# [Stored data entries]
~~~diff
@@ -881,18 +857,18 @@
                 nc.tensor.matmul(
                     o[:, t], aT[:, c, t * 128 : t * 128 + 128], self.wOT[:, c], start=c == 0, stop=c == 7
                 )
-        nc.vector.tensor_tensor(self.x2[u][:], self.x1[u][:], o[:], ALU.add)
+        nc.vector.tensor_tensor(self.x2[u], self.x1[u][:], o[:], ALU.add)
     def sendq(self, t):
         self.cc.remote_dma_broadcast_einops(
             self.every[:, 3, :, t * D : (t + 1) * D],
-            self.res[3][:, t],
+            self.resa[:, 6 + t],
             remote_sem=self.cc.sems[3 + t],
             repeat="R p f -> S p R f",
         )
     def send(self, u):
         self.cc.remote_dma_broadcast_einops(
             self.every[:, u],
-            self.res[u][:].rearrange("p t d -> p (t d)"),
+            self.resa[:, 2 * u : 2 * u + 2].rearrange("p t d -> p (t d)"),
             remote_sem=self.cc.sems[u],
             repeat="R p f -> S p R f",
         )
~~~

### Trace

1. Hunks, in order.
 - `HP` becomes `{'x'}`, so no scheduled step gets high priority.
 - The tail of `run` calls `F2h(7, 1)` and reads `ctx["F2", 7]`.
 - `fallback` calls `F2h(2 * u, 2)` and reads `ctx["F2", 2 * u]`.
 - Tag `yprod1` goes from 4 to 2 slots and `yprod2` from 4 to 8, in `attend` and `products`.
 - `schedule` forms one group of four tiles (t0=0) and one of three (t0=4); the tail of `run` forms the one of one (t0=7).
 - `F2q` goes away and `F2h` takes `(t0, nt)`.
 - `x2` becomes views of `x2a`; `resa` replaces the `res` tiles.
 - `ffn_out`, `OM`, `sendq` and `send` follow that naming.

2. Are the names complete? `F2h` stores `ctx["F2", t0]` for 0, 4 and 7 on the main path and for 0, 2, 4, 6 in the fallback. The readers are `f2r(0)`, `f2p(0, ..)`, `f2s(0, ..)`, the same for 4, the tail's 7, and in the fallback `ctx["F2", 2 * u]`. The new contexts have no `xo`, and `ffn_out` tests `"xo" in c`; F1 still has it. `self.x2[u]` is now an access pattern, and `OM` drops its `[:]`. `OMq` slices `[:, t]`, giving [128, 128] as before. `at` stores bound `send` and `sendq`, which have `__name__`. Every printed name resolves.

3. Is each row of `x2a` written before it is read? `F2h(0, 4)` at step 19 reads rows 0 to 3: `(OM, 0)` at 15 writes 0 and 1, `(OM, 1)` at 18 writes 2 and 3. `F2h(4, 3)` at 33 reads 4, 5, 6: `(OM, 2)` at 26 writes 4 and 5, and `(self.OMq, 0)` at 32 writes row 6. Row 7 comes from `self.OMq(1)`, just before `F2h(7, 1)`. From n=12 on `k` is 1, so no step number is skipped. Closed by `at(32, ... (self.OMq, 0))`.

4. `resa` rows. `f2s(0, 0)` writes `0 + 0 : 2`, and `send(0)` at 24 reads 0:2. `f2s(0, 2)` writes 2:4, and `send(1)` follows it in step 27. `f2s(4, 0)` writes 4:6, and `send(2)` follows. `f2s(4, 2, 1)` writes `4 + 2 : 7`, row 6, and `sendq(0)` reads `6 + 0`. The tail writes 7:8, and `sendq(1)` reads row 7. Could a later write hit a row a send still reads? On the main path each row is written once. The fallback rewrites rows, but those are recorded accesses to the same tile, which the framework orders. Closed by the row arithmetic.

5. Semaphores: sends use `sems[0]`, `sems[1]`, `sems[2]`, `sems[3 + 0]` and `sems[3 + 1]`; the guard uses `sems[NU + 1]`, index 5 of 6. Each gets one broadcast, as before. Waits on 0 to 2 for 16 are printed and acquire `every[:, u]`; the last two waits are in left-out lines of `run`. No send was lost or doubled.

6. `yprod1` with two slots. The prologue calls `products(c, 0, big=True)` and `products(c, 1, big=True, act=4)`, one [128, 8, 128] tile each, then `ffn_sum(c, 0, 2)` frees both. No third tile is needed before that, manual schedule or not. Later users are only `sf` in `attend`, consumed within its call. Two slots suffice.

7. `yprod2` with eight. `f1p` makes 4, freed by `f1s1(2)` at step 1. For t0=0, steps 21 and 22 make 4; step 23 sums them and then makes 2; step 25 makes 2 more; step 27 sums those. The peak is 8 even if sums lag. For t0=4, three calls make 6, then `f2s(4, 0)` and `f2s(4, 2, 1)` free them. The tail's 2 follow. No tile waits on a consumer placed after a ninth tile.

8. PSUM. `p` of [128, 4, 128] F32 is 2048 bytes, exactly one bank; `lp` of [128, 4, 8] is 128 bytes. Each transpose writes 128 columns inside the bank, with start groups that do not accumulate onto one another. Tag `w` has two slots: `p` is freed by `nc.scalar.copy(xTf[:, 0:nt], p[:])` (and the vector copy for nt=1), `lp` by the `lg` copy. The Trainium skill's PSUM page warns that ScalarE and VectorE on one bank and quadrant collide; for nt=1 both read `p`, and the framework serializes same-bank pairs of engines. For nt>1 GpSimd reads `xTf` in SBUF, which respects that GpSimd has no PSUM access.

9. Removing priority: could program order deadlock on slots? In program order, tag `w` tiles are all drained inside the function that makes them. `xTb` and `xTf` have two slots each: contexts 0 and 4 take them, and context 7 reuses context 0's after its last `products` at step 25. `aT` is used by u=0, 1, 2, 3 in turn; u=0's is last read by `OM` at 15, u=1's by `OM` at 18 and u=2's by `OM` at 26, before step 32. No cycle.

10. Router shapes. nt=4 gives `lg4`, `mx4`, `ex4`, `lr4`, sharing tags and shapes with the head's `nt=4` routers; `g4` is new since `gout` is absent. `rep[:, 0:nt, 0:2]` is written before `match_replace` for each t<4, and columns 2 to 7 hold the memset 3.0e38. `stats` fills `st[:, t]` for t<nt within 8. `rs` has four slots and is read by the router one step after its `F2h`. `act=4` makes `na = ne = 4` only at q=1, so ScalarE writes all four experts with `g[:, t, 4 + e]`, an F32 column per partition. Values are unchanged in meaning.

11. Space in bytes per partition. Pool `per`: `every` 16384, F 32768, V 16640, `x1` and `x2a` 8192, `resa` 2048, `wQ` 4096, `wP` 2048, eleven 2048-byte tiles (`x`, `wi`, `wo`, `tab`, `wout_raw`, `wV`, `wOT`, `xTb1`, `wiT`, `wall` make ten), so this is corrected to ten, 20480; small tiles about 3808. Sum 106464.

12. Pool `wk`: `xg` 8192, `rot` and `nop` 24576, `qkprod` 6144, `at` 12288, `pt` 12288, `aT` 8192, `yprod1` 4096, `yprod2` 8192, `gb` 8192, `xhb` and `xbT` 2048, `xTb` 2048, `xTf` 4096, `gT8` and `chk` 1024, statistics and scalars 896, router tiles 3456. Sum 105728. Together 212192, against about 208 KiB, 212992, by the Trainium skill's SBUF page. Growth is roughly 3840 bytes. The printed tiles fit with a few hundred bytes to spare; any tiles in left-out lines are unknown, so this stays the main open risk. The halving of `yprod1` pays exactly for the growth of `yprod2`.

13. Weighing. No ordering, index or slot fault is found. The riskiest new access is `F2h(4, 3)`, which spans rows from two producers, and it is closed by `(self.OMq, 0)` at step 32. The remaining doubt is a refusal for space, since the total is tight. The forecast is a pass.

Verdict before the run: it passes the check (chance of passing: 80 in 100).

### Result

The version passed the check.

# [Action item]
Your answer must be the lines from the first line of the entries above through the line that contains "follow that naming.", written out exactly.

# [Result]
~~~diff
@@ -881,18 +857,18 @@
                 nc.tensor.matmul(
                     o[:, t], aT[:, c, t * 128 : t * 128 + 128], self.wOT[:, c], start=c == 0, stop=c == 7
                 )
-        nc.vector.tensor_tensor(self.x2[u][:], self.x1[u][:], o[:], ALU.add)
+        nc.vector.tensor_tensor(self.x2[u], self.x1[u][:], o[:], ALU.add)
     def sendq(self, t):
         self.cc.remote_dma_broadcast_einops(
             self.every[:, 3, :, t * D : (t + 1) * D],
-            self.res[3][:, t],
+            self.resa[:, 6 + t],
             remote_sem=self.cc.sems[3 + t],
             repeat="R p f -> S p R f",
         )
     def send(self, u):
         self.cc.remote_dma_broadcast_einops(
             self.every[:, u],
-            self.res[u][:].rearrange("p t d -> p (t d)"),
+            self.resa[:, 2 * u : 2 * u + 2].rearrange("p t d -> p (t d)"),
             remote_sem=self.cc.sems[u],
             repeat="R p f -> S p R f",
         )
~~~

### Trace

1. Hunks, in order.
 - `HP` becomes `{'x'}`, so no scheduled step gets high priority.
 - The tail of `run` calls `F2h(7, 1)` and reads `ctx["F2", 7]`.
 - `fallback` calls `F2h(2 * u, 2)` and reads `ctx["F2", 2 * u]`.
 - Tag `yprod1` goes from 4 to 2 slots and `yprod2` from 4 to 8, in `attend` and `products`.
 - `schedule` forms one group of four tiles (t0=0) and one of three (t0=4); the tail of `run` forms the one of one (t0=7).
 - `F2q` goes away and `F2h` takes `(t0, nt)`.
 - `x2` becomes views of `x2a`; `resa` replaces the `res` tiles.
 - `ffn_out`, `OM`, `sendq` and `send` follow that naming.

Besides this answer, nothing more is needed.